Oh dear, looks like you haven’t properly read everything – well, it’s not your fault, regarding how many details there were!! :) The Starter Selection only commences AFTER the 15 spots are filled – so I won’t be rejecting any one’s OCs because of something so contrite!!! Don’t worry, the people here are really nice and I’m not that cruel~!!!!

“This is the wrong way of approaching this. If you need a specific power level for the characters to work in the story, you don’t need to make any compromises or concessions to the people with overpowered Mary Sues, and in fact it’s a lot clearer and easier if you say straight-up what power bracket you want. From there, the onus should be on the submitters to justify their level within that bracket. It’s possible to justify having an overpowered pokemon with backstory, or counterbalance it with some disadvantage like disobedience or a major character flaw in the trainer themselves.”

Now, now, wrong and right are merely points of view, isn’t it? Well, I would completely respect your idea if it fit into the frames of a story YOU wrote and flowed along with its plot progression and eased things for you.

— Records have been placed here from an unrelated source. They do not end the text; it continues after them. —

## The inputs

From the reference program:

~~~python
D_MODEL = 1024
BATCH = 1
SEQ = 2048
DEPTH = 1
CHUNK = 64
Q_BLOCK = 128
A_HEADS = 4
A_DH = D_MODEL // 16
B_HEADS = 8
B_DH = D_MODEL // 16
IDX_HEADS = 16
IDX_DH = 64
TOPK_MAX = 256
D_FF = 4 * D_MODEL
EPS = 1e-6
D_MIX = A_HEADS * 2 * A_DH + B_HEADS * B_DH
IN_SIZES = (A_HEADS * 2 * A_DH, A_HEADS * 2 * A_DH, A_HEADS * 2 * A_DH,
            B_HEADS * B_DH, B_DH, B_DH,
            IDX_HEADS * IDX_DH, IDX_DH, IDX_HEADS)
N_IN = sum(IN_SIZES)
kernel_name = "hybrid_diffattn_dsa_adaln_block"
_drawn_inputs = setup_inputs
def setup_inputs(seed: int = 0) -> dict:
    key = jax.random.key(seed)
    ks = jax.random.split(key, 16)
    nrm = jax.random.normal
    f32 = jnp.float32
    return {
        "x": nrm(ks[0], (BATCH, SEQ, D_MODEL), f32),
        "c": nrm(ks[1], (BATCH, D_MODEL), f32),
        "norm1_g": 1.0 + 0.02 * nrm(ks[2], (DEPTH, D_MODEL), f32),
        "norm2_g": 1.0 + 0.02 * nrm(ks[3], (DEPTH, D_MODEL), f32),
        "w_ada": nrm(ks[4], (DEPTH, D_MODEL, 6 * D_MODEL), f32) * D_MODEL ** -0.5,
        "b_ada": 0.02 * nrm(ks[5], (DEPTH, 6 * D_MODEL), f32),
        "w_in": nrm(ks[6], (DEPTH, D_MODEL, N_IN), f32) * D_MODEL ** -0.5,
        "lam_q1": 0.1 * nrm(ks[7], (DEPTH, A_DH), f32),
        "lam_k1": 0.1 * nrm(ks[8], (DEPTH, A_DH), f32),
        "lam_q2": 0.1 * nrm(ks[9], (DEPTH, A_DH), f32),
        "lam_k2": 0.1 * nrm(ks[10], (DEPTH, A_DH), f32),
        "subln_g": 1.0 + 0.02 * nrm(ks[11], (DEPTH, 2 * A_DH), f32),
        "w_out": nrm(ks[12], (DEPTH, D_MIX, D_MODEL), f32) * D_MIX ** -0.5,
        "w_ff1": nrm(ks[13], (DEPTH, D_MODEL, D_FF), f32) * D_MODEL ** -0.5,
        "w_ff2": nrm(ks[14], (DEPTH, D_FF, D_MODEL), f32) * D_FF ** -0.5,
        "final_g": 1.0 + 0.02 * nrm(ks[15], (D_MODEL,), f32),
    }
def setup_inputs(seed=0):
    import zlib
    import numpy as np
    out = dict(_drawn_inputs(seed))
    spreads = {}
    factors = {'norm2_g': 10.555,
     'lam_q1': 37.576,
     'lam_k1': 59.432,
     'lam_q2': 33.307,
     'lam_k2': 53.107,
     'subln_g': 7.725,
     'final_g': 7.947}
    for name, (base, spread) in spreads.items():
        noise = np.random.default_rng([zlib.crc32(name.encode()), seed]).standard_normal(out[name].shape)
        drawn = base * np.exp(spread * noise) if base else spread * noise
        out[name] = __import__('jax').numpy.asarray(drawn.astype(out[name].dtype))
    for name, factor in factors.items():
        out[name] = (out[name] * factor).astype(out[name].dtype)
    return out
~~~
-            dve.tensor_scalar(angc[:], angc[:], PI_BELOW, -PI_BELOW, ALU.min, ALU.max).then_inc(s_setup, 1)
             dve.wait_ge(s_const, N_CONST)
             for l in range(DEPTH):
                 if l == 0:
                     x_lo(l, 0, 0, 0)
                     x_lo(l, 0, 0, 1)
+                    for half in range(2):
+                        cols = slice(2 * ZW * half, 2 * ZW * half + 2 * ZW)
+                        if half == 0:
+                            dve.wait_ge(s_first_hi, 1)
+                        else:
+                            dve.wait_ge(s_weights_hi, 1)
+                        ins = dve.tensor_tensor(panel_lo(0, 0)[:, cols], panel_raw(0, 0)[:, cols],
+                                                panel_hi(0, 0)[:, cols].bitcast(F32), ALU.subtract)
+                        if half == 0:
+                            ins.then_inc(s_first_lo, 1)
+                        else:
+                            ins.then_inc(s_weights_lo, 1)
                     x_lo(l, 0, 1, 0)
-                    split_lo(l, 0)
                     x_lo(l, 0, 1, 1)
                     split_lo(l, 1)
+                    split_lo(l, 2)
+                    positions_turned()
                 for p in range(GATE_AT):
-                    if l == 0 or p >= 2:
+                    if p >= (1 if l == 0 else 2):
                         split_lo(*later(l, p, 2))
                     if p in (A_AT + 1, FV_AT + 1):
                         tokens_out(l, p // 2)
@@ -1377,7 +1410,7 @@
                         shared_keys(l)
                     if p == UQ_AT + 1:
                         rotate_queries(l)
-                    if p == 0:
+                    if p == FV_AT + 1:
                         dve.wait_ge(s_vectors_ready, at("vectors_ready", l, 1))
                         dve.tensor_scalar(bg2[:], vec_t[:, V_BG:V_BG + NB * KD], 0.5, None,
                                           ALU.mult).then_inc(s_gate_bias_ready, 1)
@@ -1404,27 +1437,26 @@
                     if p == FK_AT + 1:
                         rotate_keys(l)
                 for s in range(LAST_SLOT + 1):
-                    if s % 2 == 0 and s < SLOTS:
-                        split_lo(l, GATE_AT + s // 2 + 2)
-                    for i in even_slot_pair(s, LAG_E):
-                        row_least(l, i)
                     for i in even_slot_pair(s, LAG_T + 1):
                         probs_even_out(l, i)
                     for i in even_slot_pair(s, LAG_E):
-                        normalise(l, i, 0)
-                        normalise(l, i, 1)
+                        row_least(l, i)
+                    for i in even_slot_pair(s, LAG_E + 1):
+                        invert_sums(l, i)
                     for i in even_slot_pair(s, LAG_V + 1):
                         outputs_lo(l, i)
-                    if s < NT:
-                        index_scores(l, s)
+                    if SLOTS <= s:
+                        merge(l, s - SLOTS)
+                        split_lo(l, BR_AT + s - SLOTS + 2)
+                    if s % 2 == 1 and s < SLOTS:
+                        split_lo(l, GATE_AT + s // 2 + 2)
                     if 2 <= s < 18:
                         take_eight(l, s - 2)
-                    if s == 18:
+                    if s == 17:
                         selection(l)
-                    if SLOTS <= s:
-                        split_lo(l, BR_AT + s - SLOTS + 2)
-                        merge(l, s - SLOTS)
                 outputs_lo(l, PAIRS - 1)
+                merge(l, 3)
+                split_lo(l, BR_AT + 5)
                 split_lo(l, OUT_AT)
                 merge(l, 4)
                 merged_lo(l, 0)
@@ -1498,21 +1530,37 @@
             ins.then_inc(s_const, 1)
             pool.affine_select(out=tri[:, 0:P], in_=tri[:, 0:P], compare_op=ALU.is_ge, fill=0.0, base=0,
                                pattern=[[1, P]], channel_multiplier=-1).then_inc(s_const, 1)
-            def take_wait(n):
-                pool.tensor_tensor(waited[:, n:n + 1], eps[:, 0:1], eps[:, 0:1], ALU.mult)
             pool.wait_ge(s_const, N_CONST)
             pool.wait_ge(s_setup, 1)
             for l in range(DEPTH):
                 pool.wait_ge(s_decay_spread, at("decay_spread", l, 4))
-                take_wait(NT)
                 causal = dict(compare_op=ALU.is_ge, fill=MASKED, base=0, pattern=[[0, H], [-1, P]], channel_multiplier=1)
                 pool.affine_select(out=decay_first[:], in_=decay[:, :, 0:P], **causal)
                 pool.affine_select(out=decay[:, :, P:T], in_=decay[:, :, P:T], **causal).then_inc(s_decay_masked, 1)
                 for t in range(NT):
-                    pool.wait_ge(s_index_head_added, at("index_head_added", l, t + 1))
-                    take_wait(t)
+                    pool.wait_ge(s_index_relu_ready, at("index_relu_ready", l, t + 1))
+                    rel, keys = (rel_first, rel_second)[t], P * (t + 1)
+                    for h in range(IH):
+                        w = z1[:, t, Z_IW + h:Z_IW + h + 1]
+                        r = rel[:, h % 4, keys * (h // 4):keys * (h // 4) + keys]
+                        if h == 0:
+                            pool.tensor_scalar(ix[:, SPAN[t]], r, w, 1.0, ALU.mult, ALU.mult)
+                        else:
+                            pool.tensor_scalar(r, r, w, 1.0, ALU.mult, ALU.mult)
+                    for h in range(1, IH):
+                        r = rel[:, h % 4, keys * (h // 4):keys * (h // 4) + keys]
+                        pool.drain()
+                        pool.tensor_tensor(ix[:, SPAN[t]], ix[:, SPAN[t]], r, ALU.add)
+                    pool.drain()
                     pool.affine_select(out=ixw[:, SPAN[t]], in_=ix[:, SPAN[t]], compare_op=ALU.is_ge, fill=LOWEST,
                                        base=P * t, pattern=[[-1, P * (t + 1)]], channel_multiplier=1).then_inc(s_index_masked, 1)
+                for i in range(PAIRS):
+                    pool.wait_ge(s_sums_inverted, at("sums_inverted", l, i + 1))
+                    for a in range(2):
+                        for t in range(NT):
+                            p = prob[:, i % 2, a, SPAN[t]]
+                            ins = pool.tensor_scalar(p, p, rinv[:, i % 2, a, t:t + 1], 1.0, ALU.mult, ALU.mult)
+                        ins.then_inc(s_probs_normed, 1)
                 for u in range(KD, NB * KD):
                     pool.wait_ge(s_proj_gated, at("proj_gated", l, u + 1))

However, the ‘wrong way’ I have actually isn’t wrong if you look at it through a wider scope and is merely something I and I’m sure MOST other writers would agree is easier and more comfortable. That’s just my view there but then again, it is MY story and none of the OC senders have any problems with it so it’s fair to say it’s justified. :)

“This, too, limits character possibilities to an unreasonable extreme. You say you want diverse and imperfect characters, but there aren’t a lot of ways to build “child prodigy suma cum laude”, and a lot of them are probably going to look like Mary Sues – either they got the highest position in the country legitimately, in which case they’re a supergenius, or they got it despite huge disadvantages, in which case they’re absurdly lucky.”

Hohoho, I understand why you’d want to debate this point but then again, you’re speaking from an extremely narrow mindset. There are different kinds of ‘prodigies’, dear sir/maam – the ones with talent, the ones with luck, the ones with hard work, the ones with passion, the ones with backup, the ones with quick wits and LOOOOOTTTTSSSS more. That gives plenty of variety and since Ashthorne Academy is the main pinnacle of the story’s lore and the center of its plot progression, the OCs have to be rather intimately connected to it. I would tell you in greater detail but then that’d spoil the story for you, ne~?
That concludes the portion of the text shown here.